Let's see if prices from both centers are correlated.


In [270]:
plt.rc('xtick', labelsize=15)
plt.rc('ytick', labelsize=15)
plt.rc('axes',labelsize=15)
p = sns.FacetGrid(data = merge_df,
             hue = 'machine',
             size = 5)
p.map(plt.scatter, 'md_price','gsaf_price')
p.add_legend(title = '')
p.set(xlabel = 'MD Anderson Science park\nsequencing cost (USD)',
     ylabel = 'UT-Austin GSAF\nsequencing cost (USD)')

# label outlier
for i, row in merge_df.iterrows():
    if row['gsaf_price'] > 10000:
        label = row['machine'] + ' ' + str(row['total_base']) + ' bp'
        p.fig.axes[0].text(row['md_price'] + 200,
                           row['gsaf_price'],
                           label)

p.fig.axes[0].plot(range(5000), color = 'black')


Out[270]:
[<matplotlib.lines.Line2D at 0x11cd434a8>]

We can see that sequencing prices from the both centers are proportion to each other, with NextSeq runs tend to be of higher costs.

There is an HiSeq run being an outlier in the plot (~14000 USD at UT-Austin GSAF vs ~2000 USD at MDA Smithville), it is possibly mis-labeled of a full run (8 lanes for HiSeq) price instead of a per-lane-price.

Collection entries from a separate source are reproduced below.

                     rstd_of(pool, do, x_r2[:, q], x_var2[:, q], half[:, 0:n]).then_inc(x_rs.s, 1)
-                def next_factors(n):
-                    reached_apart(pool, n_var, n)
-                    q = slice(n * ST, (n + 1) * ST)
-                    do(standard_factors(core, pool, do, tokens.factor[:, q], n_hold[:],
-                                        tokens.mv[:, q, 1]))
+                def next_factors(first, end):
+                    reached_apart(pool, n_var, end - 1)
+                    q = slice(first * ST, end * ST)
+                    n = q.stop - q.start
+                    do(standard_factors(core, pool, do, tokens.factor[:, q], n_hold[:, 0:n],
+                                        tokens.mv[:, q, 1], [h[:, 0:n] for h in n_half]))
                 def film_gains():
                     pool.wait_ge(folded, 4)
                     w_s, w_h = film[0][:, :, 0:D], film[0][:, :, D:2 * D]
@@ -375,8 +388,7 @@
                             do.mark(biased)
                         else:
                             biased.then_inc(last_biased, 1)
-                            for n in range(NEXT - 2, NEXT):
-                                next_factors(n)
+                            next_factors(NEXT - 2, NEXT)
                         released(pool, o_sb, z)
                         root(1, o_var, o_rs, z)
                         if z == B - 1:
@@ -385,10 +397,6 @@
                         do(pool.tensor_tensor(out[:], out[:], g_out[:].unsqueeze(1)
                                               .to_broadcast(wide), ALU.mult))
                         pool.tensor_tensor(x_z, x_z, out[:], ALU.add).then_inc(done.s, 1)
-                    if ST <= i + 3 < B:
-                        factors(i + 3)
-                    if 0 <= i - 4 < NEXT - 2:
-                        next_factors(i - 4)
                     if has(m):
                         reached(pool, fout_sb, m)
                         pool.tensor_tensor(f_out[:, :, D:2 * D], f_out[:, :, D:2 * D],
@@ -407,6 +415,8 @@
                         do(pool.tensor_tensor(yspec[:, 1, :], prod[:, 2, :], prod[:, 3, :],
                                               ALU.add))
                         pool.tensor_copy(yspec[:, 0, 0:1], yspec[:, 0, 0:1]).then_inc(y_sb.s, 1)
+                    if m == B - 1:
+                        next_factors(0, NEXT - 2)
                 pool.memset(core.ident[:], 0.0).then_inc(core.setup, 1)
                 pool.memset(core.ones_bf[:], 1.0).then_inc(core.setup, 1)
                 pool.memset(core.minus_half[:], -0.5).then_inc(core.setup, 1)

For the next analysis, I will assume that's the case.

I am interested at the head-to-head comparisons between the two sequencing centers for different sequencing run types,


In [271]:
merge_df = gsaf_price_df\
    .groupby(['Platform','machine','ends','total_base'], as_index=False)\
    .agg({'gsaf_price':np.min})\
    .merge(mda_price_df, how ='inner') \
    .filter(regex = 'price|machine|ends|base')\
    .pipe(pd.melt, id_vars = ['machine','ends','total_base'],
                 var_name = 'center',
                 value_name = 'price')\
    .assign(center = lambda d: np.where(d['center'].str.contains('gsaf'),
                                        'UT-Austin GSAF',
                                        'MD Anderson Science park')) \
    .assign(price = lambda d: np.where(d.price > 10000, d.price / 8, d.price))

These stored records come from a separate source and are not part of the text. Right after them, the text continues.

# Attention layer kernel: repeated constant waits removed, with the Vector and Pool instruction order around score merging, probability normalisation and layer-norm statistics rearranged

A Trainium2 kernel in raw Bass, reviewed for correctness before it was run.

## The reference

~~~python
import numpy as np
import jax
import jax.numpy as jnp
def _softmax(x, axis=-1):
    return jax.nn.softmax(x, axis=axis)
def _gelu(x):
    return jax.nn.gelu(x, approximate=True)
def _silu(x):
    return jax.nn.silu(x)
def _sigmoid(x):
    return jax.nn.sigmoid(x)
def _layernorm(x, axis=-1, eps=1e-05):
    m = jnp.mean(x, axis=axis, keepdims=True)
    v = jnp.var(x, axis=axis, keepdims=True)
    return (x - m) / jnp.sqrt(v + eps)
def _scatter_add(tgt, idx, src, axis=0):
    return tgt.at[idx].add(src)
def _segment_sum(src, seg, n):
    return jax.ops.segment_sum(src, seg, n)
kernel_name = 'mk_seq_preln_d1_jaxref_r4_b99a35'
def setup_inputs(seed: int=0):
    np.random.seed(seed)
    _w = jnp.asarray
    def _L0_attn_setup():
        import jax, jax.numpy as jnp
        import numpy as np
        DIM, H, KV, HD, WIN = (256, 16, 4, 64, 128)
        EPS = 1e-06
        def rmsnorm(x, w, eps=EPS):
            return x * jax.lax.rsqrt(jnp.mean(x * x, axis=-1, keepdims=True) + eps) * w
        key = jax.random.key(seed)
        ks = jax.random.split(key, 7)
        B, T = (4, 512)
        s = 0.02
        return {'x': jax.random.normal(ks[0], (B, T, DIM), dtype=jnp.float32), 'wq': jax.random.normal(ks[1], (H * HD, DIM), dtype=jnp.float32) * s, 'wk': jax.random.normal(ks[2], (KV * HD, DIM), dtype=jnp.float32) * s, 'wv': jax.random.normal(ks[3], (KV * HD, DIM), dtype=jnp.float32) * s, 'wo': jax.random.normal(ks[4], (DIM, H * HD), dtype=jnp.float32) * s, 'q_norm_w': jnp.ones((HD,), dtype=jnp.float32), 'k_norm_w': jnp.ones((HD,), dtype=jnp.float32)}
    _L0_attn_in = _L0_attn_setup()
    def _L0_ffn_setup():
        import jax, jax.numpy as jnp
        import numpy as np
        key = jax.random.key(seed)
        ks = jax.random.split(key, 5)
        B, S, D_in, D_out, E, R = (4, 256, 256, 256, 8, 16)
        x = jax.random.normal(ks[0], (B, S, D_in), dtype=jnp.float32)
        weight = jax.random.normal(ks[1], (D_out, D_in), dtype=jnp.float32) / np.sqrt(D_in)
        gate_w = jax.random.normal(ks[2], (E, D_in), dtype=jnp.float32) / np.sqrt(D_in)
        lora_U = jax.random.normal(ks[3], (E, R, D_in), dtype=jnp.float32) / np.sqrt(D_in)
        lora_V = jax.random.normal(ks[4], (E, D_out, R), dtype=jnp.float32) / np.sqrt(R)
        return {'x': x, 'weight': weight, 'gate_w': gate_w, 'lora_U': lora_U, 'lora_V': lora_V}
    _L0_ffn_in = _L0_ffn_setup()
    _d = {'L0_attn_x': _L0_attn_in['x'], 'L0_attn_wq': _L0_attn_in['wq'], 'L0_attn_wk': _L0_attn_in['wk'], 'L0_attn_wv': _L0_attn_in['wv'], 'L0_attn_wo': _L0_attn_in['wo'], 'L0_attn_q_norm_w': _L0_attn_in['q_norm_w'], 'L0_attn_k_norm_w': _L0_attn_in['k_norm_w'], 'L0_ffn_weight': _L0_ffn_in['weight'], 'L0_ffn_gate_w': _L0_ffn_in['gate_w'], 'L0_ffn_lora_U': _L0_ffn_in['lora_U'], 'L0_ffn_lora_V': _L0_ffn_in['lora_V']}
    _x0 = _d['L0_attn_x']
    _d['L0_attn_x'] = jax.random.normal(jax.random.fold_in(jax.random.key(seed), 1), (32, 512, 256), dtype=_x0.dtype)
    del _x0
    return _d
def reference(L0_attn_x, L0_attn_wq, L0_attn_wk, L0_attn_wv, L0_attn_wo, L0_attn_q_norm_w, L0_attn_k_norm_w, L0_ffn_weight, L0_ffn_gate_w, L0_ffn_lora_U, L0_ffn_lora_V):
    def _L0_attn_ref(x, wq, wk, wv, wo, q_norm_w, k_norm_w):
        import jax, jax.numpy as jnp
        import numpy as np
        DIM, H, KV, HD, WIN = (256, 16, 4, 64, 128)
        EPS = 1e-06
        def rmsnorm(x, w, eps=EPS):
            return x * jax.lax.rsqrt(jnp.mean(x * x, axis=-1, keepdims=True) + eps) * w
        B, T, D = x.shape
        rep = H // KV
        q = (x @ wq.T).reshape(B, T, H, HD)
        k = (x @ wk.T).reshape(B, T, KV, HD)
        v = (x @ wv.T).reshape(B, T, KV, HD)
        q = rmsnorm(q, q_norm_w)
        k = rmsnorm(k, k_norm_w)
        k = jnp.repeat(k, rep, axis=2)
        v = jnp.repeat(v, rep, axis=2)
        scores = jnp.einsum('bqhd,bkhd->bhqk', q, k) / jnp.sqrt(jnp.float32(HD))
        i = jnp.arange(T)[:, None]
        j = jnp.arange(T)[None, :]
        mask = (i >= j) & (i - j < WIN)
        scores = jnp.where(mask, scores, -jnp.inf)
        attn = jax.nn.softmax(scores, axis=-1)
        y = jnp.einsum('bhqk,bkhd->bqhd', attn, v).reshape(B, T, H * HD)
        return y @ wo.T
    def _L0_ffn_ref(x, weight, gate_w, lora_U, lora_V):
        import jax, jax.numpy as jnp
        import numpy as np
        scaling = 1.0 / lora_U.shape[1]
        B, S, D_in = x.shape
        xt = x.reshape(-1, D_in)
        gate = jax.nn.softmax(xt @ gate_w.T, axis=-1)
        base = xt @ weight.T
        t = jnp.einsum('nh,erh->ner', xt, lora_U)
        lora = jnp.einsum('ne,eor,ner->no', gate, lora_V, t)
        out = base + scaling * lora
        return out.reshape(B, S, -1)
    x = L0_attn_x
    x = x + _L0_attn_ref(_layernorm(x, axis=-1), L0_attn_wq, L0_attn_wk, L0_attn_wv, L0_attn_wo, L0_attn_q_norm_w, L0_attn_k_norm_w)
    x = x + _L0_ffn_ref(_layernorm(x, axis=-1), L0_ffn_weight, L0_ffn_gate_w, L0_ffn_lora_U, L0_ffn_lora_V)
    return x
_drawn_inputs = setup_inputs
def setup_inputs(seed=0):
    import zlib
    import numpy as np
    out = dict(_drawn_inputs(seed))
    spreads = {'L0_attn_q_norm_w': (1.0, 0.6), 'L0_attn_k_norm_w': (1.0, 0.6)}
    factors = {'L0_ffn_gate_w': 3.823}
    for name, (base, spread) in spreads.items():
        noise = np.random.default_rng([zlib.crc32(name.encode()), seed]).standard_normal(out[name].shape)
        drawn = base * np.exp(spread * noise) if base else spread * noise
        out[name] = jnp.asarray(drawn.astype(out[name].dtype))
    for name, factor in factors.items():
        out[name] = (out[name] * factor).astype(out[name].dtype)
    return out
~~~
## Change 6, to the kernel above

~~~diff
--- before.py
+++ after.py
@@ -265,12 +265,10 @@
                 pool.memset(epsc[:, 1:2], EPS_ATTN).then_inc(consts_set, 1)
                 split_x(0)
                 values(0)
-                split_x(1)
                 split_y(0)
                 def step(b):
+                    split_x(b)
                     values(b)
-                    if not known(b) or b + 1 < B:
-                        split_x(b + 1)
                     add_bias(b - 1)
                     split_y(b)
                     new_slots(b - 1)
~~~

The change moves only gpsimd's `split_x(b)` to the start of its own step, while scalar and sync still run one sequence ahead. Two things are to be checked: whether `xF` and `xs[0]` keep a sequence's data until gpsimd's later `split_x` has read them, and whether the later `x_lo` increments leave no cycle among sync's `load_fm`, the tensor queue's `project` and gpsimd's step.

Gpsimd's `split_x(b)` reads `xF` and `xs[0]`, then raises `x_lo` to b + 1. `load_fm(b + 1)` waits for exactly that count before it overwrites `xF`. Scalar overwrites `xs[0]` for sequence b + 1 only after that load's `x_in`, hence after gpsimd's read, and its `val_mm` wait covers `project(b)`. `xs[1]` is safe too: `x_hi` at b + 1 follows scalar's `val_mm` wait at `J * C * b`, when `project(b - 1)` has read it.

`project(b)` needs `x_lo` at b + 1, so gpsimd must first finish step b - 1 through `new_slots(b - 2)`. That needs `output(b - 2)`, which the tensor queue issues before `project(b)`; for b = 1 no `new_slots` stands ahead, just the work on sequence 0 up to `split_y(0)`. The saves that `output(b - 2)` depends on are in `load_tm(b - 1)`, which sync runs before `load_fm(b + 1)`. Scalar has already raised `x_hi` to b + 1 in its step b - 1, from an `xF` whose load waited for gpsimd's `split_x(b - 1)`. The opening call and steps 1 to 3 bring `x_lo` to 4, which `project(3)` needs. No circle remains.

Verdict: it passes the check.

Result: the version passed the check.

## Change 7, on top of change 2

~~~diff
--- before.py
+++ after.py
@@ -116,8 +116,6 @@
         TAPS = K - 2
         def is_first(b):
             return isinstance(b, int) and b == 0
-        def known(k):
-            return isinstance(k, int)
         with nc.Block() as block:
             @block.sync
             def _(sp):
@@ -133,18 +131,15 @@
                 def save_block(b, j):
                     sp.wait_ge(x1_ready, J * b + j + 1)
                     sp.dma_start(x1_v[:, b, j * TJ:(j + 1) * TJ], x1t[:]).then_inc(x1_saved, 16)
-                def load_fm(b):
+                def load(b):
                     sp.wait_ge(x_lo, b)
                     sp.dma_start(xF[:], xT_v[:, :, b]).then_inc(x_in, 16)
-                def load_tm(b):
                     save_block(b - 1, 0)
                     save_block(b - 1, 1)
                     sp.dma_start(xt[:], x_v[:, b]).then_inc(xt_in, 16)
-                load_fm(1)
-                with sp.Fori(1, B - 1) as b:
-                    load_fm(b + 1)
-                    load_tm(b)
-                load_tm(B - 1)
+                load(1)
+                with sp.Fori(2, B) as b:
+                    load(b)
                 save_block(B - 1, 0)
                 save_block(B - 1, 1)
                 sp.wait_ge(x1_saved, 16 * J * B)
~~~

p = sns.FacetGrid(data = merge_df,
             col = 'machine',
             sharex=False,
             size = 5)
p.map(sns.barplot, 'total_base',
                  'price',
                  'center',
                  palette = okabeito_palette(),
                  hue_order = ['MD Anderson Science park',
                              'UT-Austin GSAF'])
p.add_legend(bbox_to_anchor=(0.5,0.8),
            fontsize=12)
p.set(xlabel = '',
     ylabel = '')
p.set_titles('{col_name}')
p.fig.text(0.4, 0, 'Sequencing cycle (nt)', fontsize = 15)
p.fig.text(0, 0.8, 'Per-lane-price (USD)', fontsize = 15, rotation=90)


/Users/wckdouglas/miniconda3/lib/python3.6/site-packages/seaborn/axisgrid.py:703: UserWarning: Using the barplot function without specifying `order` is likely to produce an incorrect plot.
  warnings.warn(warning)
Out[271]:
Text(0,0.8,'Per-lane-price (USD)')

So it looks like that UT Austin GSAF has a higher price for every sequencing type.

For the comparison in HiSeq runs, GSAF is running HiSeq 4000 while MD Anderson Science Park is running HiSeq 3000, so that maybe one of the reason. For the other ones, seems like the machines are the same.